Downs Moved To Prison In State

Convicted child killer Elizabeth Diane Downs was transferred yesterday from the Oregon Women's Correctional Center in Salem to Washington's prison for women at Purdy in Pierce County.

Downs, 35, arrived about 9 a.m. at the Washington Corrections Center for Women, according to the Oregon Department of Corrections.

Oregon prisons spokesman Robey Eldridge said Downs was transferred to the prison at Gig Harbor because she escaped from the Oregon women's prison for 10 days in 1987 and had made two escape attempts from a New Jersey prison.

"She is viewed to be a continuing security threat," he said.

Eldridge said the Washington state prison has a maximum-security unit that's more secure than anything at the Oregon women's prison.

Downs was sentenced to life in prison plus 50 years for the 1983 shootings that left one of her children dead and two wounded. The shootings occurred on a rural road outside of Springfield, Ore.

"When she escaped from the Oregon state penitentiary she was in the general population with significant freedom of movement within the grounds," said Eldon Vail, superintendent of the prison at Purdy. "When she is here in Washington, she will be housed in segregation. She will spend 23 out of 24 hours in the cell, and when she is out of her cell she will be restrained."

The Washington State Department of Corrections exchanged Downs for another Purdy prisoner as part of an interstate agreement, Vail said.
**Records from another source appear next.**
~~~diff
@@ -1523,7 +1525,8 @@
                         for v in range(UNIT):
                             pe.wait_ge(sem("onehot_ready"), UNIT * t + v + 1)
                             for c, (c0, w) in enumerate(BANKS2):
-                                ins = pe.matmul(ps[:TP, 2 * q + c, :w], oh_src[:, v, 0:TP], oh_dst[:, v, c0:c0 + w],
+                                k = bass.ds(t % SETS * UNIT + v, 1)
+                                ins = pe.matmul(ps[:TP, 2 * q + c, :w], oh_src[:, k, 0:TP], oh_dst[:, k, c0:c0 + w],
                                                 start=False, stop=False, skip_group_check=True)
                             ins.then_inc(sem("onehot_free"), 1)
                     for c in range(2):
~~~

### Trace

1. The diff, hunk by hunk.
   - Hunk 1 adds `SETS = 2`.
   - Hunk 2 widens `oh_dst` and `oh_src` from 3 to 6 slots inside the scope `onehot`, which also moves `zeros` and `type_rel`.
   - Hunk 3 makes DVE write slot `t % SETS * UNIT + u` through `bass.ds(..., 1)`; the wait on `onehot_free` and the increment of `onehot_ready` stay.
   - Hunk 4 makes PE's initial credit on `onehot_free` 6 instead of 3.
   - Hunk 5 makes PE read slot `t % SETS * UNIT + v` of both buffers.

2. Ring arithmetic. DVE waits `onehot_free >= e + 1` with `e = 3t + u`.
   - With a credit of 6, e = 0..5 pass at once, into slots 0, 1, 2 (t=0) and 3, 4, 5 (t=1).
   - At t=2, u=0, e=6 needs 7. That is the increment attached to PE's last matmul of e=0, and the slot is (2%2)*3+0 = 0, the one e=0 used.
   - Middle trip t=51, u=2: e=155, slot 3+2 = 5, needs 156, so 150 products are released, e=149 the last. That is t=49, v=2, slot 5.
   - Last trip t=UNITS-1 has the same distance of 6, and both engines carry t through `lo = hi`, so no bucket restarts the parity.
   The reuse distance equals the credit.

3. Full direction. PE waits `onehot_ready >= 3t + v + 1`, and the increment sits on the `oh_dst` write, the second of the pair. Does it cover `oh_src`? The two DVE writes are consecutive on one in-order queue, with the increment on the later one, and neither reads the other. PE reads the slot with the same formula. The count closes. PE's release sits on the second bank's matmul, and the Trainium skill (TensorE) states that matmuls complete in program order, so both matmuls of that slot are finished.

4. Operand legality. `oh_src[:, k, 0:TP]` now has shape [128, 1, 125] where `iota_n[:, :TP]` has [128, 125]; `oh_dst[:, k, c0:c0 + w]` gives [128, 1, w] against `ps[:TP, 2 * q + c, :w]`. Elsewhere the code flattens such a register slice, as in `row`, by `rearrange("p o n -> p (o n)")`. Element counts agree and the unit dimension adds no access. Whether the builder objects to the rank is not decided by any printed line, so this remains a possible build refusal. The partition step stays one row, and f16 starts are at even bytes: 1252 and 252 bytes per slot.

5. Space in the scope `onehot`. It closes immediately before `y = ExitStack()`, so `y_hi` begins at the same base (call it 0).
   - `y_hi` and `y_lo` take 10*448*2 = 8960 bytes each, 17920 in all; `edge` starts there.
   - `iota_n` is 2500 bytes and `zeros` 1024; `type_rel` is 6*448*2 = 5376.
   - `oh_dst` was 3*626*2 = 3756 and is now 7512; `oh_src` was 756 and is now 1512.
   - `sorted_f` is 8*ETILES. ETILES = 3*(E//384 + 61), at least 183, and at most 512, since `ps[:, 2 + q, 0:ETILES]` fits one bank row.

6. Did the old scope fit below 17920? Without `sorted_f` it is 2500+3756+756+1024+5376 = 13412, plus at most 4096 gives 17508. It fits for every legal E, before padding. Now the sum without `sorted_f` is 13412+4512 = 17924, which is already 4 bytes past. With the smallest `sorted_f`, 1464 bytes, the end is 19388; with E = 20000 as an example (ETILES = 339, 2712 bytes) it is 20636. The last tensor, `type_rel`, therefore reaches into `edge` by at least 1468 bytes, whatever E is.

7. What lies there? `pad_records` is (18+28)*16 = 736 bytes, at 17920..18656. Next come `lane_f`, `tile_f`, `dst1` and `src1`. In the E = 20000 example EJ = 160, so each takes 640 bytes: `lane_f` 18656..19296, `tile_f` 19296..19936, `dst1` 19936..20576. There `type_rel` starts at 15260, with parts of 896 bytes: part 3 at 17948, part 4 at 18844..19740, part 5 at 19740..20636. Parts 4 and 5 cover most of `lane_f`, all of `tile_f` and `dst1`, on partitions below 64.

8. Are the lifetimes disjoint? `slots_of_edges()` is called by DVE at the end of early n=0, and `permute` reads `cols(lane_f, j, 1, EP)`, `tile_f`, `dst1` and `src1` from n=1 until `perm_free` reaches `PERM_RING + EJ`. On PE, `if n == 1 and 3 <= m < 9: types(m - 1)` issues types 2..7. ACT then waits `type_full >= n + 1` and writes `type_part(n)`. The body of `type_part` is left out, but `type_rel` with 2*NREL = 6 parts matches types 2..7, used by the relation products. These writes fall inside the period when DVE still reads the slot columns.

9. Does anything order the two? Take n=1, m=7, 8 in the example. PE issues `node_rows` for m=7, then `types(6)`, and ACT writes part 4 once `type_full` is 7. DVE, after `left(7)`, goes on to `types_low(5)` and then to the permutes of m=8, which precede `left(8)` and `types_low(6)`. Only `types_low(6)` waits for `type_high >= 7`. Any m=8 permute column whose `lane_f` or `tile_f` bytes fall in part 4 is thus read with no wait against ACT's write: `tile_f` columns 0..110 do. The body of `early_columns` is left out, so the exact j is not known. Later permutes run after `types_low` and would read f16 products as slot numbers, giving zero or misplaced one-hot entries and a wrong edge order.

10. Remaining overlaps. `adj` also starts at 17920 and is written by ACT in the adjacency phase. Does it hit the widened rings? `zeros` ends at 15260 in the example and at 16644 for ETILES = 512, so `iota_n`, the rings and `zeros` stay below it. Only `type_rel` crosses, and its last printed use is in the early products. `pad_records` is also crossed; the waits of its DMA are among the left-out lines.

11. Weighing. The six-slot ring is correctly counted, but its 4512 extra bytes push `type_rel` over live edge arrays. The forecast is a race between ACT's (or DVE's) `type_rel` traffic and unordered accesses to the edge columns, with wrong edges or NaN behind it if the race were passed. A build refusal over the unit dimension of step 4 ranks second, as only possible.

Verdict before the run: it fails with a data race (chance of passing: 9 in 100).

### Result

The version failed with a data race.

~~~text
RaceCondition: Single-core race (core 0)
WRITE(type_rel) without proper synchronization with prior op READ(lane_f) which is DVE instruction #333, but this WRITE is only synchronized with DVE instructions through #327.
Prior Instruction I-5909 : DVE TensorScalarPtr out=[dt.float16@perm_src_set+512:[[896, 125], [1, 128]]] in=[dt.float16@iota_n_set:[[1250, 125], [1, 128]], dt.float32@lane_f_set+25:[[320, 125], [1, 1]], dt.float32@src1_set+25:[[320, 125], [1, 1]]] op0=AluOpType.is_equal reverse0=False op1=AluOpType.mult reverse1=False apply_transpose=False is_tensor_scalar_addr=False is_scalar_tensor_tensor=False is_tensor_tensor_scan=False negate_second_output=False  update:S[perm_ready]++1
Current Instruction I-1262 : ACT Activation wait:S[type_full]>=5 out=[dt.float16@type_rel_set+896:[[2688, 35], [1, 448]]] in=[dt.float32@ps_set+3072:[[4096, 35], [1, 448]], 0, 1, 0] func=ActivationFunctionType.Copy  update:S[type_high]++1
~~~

Downs will remain at Purdy indefinitely, Vail said.

Downs was sent to the New Jersey prison after her 1987 escape.

However, she has been back in Oregon since June, when she took part in a proceeding in Marion County Circuit Court to determine whether she should have a new murder trial.
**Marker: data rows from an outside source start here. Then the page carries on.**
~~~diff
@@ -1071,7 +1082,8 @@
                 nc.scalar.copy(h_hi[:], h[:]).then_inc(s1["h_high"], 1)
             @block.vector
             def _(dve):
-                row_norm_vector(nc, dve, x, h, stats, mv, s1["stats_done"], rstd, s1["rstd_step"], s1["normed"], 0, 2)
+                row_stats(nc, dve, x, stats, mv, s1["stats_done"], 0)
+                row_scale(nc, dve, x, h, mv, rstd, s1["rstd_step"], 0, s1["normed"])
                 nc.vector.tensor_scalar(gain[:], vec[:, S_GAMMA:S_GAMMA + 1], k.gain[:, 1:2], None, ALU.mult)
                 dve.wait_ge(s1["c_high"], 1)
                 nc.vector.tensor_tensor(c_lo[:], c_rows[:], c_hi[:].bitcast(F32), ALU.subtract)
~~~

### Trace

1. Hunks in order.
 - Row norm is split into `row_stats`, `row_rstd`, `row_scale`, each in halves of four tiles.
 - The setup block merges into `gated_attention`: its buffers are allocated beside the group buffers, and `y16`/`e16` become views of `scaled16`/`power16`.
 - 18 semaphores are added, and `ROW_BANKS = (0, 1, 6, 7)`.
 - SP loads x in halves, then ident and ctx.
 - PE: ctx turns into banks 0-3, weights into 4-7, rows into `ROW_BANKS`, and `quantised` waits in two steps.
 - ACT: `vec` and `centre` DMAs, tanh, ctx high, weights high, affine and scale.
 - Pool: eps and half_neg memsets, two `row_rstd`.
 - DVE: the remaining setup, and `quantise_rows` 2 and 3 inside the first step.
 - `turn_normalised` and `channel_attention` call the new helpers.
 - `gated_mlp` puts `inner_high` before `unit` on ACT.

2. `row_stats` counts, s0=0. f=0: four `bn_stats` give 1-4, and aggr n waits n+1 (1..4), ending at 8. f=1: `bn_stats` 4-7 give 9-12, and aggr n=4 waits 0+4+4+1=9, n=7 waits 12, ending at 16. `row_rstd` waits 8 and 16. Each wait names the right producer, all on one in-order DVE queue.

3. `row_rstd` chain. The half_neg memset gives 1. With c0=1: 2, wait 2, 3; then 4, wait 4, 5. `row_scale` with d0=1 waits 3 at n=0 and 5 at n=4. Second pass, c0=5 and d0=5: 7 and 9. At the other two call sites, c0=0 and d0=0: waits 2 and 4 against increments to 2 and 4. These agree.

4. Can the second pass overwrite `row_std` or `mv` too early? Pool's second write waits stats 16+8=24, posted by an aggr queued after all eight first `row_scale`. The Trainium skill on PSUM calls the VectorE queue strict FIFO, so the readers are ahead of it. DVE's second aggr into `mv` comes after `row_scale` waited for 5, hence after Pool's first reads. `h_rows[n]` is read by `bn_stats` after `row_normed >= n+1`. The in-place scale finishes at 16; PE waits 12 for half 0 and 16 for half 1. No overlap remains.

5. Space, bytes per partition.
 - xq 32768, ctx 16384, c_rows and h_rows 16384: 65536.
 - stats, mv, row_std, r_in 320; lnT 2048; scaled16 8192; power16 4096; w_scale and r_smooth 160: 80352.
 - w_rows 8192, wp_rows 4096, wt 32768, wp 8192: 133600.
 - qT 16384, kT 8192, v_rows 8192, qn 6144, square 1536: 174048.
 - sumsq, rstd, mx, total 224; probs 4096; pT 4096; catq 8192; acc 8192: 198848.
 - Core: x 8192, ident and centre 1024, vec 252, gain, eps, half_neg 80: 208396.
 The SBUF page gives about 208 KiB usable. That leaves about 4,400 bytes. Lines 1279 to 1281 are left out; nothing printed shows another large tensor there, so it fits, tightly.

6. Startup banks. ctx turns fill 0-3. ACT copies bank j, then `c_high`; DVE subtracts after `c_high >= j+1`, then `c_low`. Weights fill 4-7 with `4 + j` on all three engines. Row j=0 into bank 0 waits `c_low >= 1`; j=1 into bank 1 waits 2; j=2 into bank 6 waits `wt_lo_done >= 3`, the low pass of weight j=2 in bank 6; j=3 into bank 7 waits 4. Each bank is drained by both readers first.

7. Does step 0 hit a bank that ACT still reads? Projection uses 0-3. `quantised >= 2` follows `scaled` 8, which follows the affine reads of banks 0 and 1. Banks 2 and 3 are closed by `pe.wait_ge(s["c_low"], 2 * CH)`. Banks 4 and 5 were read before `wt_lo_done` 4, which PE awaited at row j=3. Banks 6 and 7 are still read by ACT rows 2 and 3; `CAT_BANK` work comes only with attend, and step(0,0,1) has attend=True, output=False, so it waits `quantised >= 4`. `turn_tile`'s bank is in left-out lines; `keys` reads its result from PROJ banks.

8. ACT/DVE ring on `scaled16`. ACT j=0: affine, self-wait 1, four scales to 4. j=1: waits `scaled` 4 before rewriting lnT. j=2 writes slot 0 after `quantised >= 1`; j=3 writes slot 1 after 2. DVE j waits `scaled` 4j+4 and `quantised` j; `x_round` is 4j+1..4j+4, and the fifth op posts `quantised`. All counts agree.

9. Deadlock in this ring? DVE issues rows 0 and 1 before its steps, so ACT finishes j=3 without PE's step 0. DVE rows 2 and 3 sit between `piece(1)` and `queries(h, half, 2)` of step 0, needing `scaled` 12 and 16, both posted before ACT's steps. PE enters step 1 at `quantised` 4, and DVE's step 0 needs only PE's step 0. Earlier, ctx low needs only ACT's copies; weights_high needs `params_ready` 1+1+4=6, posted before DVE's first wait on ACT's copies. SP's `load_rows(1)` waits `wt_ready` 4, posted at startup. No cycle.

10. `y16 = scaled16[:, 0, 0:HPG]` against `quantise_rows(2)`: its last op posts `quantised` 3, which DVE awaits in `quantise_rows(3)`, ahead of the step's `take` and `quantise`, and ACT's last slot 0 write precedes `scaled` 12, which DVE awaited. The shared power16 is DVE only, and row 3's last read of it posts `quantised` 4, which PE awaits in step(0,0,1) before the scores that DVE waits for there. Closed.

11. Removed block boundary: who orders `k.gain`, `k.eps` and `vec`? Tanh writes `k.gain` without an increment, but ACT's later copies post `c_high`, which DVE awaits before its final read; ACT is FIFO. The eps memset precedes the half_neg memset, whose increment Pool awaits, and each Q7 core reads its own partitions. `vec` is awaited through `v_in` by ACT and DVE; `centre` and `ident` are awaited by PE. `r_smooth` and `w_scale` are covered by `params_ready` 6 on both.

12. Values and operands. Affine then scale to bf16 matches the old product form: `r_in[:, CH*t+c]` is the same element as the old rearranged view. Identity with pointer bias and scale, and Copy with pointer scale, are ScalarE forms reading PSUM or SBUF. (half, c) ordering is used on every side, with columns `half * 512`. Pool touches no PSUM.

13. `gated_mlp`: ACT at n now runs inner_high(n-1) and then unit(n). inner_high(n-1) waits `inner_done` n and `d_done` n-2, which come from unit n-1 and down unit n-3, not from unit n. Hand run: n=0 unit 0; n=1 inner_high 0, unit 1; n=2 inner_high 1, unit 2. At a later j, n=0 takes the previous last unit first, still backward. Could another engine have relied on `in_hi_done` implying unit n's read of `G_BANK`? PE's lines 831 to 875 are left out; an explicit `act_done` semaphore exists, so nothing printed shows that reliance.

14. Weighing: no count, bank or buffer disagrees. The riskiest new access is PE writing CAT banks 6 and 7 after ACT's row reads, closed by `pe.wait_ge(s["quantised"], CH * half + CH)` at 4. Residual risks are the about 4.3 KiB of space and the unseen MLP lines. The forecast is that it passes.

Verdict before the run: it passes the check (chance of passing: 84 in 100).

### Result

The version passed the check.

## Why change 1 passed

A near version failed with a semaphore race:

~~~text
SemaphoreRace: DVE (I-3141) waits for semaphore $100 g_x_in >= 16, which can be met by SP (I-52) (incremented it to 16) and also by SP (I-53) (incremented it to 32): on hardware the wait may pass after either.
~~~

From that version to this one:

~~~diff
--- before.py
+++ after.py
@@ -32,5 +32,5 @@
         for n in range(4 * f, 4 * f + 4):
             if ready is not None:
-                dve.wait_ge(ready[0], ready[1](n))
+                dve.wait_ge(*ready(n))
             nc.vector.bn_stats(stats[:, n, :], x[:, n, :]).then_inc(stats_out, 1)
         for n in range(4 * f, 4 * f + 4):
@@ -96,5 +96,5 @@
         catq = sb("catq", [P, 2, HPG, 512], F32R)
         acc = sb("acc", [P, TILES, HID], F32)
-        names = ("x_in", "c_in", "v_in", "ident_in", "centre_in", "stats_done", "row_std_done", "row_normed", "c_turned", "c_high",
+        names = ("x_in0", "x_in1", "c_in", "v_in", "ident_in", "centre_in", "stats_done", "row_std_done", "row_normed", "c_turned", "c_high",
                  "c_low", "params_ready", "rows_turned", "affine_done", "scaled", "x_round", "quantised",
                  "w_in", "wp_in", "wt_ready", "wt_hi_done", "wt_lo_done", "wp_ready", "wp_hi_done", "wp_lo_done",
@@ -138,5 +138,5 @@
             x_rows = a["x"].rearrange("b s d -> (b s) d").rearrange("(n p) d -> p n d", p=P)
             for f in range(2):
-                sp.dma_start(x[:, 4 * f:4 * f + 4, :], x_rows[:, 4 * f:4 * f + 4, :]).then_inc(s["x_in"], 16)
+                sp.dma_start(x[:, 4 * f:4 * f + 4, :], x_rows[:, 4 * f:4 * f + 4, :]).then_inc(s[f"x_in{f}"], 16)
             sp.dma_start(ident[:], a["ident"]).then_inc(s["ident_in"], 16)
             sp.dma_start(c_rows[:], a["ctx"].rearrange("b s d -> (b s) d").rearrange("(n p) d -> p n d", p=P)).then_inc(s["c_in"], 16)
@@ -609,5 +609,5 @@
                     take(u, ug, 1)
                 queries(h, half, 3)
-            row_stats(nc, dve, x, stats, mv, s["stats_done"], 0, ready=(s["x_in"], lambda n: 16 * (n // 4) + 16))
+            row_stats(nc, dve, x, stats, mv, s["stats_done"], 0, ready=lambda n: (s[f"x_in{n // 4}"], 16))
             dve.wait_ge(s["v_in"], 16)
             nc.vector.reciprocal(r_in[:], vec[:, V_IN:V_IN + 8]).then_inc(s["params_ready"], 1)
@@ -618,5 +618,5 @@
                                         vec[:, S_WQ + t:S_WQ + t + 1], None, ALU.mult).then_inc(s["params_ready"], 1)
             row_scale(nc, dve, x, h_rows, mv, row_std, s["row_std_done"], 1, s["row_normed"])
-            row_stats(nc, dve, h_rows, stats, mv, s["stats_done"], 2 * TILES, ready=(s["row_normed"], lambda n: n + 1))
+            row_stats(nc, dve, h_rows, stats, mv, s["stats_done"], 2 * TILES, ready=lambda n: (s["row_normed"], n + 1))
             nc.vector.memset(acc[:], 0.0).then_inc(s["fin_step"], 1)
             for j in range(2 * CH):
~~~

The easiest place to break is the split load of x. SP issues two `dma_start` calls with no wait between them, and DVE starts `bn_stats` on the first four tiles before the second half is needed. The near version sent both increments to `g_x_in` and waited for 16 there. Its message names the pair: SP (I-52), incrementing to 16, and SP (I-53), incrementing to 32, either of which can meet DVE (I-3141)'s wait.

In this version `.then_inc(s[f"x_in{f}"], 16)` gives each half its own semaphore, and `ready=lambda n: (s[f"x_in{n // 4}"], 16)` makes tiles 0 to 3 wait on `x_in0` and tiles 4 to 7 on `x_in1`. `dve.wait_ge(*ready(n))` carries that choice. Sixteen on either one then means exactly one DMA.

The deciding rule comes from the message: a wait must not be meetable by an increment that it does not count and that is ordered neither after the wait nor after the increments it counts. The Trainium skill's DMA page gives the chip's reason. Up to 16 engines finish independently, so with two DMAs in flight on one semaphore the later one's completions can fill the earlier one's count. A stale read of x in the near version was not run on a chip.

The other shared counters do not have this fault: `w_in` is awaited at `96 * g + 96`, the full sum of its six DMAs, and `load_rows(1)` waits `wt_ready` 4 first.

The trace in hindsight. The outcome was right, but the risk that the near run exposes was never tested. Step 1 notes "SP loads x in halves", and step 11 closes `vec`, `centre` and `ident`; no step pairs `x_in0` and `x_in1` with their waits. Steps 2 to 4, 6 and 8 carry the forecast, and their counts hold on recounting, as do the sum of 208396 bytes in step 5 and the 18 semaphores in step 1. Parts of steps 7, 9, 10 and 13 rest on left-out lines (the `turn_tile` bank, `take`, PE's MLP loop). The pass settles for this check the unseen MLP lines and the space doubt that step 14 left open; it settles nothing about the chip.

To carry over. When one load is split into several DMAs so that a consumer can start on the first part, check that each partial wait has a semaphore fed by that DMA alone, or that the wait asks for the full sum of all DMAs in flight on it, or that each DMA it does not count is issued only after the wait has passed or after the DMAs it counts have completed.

Eldridge said New Jersey prison officials had been willing to take Downs back after the hearing, even though she'd made two escape attempts while in that state's custody.

However, Oregon corrections officials decided it would be more efficient to send Downs to a neighboring state while her request for a new trial is pending, Eldridge said.

"The judge hasn't rendered a decision," he said. "To transfer her all the way across the country while that decision is pending wouldn't make good economic sense."

Yesterday's transfer of Downs marked the second time in as many days that one of Oregon's most notorious criminals has been shipped out of state.

Convicted murderer Frank Gable was sent to an Idaho prison Thursday to protect him from being harmed by other inmates at the Oregon State Penitentiary, the corrections agency said.

Gable was sentenced to life in prison in June for the 1989 stabbing death of Oregon Corrections chief Michael Francke.